Liu Peixi, Wang Xiaowen, Liu Yingjun, Cai Jiajun, Yang Zixiao, Quan Kai, Zhu Wei, Song Jianping
Department of Neurosurgery, Huashan Hospital, Shanghai Medical College, Fudan University, Shanghai, China.
National Center for Neurological Disorders, Fudan University, Shanghai, China.
Front Oncol. 2022 May 10;12:866225. doi: 10.3389/fonc.2022.866225. eCollection 2022.
The surgical strategy for falcotentorial junction tumors remains complex. Different approaches are selected according to the location and growth pattern of the tumor and the operator's experience. This report reviews our single-institution experience in the surgical management of falcotentorial junction tumors.
We retrospectively reviewed the clinical and imaging data, surgical strategy, and follow-up outcomes of 49 patients treated from 2007 to 2020.
All 49 patients (12 male, 37 female, mean age: 56.3 ± 11.3 years) underwent safe tumor resection. The most common complaints were headache (43%), dizziness (39%), and unstable gait (16%). Thirty percent of the tumors showed calcification, and the computed tomography scans revealed hydrocephalus in 36% of the patients. On magnetic resonance imaging, 43% of the tumors were unilateral. According to the Asari classification, the tumors were divided into inferior (16%), superior (29%), anterior (22%), and posterior (33%) types. The occipital interhemispheric approach (88%) and supracerebellar-infratentorial approach (10%) were primarily used to reach the tumors. The pathology examination results revealed that 85.7% of the tumors were meningioma and 14.3% were hemangiopericytoma. Of the 49 patients, 15 achieved a Simpson grade I resection, and 29 achieved a Simpson grade II resection. The follow-up rate was 77.6% (38/45); 94.7% of patients (36/38) achieved a favorable outcome, and 9 experienced tumor recurrences.
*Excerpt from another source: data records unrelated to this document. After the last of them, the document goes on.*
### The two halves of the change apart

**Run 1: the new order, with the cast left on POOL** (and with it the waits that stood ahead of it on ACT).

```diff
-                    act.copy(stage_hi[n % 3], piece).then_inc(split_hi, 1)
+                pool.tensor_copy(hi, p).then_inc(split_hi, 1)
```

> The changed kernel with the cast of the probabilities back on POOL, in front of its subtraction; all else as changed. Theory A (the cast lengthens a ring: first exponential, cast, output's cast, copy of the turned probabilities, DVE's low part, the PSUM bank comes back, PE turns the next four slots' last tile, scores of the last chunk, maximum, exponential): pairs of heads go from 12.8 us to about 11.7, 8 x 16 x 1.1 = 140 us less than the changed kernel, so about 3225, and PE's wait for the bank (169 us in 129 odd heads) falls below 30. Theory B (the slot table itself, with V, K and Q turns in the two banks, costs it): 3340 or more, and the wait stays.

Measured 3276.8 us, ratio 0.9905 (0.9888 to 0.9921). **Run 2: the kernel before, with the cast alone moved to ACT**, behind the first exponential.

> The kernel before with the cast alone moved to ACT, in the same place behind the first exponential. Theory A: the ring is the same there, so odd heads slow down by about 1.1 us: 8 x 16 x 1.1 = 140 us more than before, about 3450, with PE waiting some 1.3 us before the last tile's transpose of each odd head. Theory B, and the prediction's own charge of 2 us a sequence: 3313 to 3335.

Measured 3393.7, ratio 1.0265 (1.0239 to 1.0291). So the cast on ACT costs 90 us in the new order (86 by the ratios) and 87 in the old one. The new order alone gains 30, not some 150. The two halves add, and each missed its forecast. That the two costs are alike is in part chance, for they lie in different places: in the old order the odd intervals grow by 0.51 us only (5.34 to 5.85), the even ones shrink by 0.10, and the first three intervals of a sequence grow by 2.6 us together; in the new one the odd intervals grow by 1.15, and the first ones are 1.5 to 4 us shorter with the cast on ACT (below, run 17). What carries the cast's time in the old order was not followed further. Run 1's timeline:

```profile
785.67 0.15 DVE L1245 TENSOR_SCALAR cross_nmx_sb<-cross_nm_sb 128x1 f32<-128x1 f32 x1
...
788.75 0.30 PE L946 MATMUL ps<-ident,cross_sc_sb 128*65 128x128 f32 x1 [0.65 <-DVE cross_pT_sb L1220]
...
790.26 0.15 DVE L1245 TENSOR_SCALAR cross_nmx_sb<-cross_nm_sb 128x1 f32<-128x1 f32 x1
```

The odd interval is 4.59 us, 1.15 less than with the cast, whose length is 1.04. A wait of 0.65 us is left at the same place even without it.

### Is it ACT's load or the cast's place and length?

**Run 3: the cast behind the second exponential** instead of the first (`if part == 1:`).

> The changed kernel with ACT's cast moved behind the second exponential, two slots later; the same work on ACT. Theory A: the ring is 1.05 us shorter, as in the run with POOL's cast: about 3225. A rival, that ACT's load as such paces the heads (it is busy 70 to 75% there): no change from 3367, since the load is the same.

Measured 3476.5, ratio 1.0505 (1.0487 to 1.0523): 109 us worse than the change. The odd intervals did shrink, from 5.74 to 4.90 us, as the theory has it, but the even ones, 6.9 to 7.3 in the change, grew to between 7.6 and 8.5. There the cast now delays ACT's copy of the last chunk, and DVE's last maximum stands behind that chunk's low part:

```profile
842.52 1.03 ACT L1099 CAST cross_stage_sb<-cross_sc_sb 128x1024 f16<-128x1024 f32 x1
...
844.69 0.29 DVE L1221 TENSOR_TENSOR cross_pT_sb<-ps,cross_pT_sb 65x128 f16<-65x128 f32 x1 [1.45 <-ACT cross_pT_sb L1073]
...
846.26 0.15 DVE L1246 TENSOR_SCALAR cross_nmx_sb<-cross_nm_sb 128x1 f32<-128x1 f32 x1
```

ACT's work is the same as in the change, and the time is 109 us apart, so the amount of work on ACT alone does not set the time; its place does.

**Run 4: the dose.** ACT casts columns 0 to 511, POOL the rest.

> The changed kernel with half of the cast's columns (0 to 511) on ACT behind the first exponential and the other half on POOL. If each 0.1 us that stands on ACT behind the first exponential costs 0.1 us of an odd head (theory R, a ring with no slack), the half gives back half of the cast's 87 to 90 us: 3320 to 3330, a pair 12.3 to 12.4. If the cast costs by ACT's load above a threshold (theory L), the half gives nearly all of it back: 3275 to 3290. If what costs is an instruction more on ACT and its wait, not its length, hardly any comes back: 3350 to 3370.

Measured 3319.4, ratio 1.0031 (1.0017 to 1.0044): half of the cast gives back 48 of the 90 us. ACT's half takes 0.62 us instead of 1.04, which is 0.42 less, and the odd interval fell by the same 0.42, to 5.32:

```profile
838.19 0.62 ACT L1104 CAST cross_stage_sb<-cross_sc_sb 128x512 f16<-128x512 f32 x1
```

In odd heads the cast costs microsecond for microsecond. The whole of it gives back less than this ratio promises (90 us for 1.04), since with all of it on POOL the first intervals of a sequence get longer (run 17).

Surgical approach selection depends on the growth characteristics of the tumor and the degree of venous or sinus involvement. The occipital interhemispheric approach is the most commonly used and safest approach for falcotentorial junction tumors with multiple brain pressure control assistance techniques.
小脑幕切迹交界区肿瘤的手术策略仍然复杂。根据肿瘤的位置、生长方式以及术者的经验选择不同的手术入路。本报告回顾了我们单中心治疗小脑幕切迹交界区肿瘤的经验。
我们回顾性分析了2007年至2020年期间接受治疗的49例患者的临床和影像资料、手术策略及随访结果。
49例患者(男性12例,女性37例,平均年龄:56.3±11.3岁)均成功进行了肿瘤切除。最常见的症状是头痛(43%)、头晕(39%)和步态不稳(16%)。30%的肿瘤出现钙化,36%的患者计算机断层扫描显示脑积水。在磁共振成像上,43%的肿瘤为单侧性。根据浅利分类,肿瘤分为下部型(16%)、上部型(29%)、前部型(22%)和后部型(33%)。主要采用枕叶脑间沟入路(88%)和小脑上幕下入路(10%)到达肿瘤部位。病理检查结果显示,85.7%的肿瘤为脑膜瘤,14.3%为血管外皮细胞瘤。49例患者中,15例达到辛普森一级切除,29例达到辛普森二级切除。随访率为77.6%(38/45);94.7%的患者(36/38)获得了良好的预后,9例出现肿瘤复发。
手术入路的选择取决于肿瘤的生长特点以及静脉或窦的受累程度。枕叶脑间沟入路是小脑幕切迹交界区肿瘤最常用且最安全的入路,同时可采用多种脑压控制辅助技术。